Report, as a number alone, how many lines below contain the string "kernel".

====== AVAILABLE DATA

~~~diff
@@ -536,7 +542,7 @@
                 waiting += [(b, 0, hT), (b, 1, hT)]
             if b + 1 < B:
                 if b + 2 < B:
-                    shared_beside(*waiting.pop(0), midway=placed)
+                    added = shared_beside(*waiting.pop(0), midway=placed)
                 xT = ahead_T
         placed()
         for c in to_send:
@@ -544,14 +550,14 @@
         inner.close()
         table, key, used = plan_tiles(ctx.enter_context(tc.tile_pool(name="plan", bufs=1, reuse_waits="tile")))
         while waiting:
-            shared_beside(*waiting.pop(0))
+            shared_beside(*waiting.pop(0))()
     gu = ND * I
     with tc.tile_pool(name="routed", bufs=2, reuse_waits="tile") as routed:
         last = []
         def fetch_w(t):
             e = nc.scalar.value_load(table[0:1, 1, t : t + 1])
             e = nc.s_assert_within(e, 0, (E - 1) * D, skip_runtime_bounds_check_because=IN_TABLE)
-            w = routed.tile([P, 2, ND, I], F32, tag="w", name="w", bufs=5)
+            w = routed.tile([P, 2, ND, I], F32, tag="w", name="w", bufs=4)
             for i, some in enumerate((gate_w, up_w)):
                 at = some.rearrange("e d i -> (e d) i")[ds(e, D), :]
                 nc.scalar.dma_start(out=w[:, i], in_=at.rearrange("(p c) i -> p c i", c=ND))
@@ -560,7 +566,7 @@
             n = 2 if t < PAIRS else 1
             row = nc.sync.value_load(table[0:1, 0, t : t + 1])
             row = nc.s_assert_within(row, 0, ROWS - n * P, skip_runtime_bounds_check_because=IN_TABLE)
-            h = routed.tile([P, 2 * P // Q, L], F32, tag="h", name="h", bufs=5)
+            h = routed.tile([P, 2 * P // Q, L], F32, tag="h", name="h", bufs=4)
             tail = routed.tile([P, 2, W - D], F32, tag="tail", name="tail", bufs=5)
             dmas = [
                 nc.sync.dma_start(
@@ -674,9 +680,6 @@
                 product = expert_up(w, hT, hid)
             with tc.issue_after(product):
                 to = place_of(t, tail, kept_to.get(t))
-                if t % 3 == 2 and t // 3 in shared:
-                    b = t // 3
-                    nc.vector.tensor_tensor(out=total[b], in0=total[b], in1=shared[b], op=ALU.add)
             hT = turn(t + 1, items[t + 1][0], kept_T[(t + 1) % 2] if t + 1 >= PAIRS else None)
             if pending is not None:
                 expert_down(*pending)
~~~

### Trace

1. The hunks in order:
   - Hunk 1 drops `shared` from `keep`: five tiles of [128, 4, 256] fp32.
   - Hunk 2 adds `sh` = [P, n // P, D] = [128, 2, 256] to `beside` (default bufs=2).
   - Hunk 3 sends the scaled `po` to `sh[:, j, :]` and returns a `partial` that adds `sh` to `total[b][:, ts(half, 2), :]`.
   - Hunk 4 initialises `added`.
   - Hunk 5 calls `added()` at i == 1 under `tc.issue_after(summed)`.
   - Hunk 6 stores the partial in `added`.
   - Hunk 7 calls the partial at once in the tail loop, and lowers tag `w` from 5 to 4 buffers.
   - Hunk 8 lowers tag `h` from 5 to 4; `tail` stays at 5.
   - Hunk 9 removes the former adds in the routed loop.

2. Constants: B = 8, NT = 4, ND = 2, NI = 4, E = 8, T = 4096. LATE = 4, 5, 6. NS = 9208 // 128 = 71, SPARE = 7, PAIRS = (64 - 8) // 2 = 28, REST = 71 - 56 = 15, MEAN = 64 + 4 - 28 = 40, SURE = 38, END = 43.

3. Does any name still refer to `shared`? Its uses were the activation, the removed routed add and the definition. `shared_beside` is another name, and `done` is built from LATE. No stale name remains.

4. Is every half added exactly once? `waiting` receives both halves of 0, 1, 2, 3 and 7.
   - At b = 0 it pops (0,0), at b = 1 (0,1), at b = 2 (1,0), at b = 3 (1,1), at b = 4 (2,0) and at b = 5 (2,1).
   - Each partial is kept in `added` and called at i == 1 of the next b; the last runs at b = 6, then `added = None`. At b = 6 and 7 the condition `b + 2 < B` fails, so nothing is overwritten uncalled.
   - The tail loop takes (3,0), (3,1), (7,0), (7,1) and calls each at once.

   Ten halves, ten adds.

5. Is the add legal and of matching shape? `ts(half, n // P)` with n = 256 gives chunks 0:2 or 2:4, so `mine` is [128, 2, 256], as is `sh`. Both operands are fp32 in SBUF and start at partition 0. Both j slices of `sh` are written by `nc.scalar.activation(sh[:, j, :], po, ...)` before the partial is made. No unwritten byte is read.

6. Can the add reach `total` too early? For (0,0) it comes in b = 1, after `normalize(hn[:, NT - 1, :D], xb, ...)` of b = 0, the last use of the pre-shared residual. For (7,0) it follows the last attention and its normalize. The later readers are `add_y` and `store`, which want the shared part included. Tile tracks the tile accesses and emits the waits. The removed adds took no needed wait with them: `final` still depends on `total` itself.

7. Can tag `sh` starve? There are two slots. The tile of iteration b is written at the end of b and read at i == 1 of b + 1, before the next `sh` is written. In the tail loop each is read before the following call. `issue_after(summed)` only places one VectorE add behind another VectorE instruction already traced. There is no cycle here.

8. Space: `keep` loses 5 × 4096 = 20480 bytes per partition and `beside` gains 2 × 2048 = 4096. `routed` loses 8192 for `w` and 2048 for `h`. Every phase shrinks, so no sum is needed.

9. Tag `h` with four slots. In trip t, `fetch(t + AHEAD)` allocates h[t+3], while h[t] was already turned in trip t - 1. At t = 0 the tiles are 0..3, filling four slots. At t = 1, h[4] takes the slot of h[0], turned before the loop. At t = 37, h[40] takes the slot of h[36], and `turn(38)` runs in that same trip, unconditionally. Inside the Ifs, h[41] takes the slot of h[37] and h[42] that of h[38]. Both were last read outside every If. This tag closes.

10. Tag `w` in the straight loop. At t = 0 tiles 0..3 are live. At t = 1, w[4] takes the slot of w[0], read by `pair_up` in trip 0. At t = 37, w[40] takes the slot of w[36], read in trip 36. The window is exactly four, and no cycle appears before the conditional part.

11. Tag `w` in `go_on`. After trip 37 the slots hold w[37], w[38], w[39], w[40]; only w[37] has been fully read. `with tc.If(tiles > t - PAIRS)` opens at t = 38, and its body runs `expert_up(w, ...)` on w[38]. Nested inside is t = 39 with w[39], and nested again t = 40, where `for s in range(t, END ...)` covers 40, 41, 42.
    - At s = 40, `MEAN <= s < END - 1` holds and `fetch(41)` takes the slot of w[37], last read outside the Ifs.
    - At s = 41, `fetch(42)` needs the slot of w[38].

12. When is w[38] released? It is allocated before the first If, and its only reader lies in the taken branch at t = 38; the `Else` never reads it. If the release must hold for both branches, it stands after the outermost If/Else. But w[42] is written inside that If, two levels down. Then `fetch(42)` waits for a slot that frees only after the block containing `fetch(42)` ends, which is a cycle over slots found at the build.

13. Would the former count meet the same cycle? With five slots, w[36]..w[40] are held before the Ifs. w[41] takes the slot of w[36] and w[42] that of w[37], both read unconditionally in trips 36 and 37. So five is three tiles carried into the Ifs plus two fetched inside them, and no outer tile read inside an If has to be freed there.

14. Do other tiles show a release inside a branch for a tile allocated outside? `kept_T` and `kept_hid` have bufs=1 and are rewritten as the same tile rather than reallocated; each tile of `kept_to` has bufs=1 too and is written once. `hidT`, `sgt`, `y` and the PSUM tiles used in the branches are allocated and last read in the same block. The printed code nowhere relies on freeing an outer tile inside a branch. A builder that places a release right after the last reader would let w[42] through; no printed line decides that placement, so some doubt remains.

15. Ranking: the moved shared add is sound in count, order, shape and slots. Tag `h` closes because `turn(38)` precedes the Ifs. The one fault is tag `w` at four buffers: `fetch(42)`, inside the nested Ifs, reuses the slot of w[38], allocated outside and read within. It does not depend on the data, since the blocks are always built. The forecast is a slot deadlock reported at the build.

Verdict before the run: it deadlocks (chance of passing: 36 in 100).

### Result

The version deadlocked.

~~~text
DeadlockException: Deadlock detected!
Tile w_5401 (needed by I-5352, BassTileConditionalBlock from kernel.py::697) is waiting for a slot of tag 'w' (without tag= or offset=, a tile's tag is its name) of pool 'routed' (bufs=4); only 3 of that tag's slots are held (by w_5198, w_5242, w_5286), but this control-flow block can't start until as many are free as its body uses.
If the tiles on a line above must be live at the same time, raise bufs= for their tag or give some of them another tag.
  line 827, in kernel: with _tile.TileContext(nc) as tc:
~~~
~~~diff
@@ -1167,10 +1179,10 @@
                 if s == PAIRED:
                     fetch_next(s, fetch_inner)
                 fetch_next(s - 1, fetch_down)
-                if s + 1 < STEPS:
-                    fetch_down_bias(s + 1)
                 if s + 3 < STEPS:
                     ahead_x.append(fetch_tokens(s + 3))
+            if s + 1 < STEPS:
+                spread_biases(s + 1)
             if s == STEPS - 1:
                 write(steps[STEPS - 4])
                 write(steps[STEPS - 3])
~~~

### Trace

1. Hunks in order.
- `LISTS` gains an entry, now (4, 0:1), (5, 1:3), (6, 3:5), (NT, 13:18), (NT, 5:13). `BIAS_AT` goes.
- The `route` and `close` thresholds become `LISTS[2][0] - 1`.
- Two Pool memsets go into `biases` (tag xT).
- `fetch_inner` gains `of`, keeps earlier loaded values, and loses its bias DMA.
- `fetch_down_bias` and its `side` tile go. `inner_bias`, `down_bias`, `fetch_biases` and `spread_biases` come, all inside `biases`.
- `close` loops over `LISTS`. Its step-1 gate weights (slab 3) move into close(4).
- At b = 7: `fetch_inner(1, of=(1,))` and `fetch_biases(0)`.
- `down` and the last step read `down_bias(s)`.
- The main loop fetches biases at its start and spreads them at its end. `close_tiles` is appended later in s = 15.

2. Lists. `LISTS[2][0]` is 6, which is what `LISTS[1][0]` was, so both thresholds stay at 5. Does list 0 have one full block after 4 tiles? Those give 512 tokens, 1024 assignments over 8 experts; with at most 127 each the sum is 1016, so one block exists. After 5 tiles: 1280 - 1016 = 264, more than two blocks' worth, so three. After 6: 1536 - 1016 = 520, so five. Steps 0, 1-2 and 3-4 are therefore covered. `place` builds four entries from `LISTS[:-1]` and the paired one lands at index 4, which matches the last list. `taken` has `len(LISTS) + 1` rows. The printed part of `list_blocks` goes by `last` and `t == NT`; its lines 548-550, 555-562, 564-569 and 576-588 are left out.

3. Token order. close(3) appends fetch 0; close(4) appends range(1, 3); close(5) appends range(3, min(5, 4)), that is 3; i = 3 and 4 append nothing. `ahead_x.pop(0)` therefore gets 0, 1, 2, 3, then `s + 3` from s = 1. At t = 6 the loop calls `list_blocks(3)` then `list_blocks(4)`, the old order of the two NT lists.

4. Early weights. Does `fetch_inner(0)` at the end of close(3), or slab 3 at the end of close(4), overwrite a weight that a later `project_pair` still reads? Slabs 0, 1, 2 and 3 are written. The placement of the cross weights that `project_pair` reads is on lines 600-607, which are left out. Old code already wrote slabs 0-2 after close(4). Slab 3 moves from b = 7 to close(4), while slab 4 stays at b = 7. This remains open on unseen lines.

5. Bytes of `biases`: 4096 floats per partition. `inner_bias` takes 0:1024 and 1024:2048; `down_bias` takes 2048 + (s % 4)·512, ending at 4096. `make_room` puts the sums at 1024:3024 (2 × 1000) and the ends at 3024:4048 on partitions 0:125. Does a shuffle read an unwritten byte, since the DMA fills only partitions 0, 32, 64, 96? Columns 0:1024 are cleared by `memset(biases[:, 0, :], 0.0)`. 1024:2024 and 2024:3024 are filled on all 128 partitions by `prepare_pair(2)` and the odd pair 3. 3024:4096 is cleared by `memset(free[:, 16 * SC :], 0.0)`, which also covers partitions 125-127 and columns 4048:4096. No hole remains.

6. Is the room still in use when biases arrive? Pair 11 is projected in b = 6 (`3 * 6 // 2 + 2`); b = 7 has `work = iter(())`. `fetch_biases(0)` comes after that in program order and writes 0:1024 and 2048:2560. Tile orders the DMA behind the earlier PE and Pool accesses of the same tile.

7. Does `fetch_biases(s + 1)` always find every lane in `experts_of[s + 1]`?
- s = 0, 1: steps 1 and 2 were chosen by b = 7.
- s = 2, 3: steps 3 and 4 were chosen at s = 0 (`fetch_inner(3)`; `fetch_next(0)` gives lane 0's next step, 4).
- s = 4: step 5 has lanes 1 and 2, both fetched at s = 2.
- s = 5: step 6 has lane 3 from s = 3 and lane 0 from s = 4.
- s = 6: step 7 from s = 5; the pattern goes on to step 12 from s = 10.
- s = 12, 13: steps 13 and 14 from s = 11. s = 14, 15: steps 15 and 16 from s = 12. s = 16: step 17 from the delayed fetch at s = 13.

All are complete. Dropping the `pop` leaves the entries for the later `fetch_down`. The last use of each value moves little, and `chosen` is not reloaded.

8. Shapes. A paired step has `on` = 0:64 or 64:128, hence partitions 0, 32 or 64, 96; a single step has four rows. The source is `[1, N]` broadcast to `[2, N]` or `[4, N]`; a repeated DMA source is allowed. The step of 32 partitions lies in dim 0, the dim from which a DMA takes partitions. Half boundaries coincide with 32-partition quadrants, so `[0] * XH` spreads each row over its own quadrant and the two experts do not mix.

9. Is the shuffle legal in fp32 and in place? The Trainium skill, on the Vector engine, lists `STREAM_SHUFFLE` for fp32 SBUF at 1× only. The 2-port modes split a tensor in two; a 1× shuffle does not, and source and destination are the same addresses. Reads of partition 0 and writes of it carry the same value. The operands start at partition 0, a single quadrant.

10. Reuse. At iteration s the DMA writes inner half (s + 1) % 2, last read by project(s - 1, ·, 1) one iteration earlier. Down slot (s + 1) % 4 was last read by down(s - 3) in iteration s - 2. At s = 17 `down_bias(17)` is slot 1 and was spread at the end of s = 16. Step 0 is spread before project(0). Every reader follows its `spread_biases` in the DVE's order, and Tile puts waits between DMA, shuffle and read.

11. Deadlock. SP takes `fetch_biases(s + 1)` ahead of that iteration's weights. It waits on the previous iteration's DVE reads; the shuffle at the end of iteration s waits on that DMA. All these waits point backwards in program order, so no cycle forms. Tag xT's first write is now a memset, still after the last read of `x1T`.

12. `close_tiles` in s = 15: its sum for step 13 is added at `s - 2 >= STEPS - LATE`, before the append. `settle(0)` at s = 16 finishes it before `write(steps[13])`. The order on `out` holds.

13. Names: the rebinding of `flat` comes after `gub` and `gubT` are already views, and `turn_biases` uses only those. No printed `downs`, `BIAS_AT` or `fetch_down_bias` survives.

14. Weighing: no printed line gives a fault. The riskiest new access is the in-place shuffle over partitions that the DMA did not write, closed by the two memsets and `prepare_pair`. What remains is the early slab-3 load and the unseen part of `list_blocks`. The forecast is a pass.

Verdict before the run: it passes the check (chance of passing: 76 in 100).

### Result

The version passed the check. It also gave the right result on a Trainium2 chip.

============

- _RESPONSE TO THIS TASK_:
2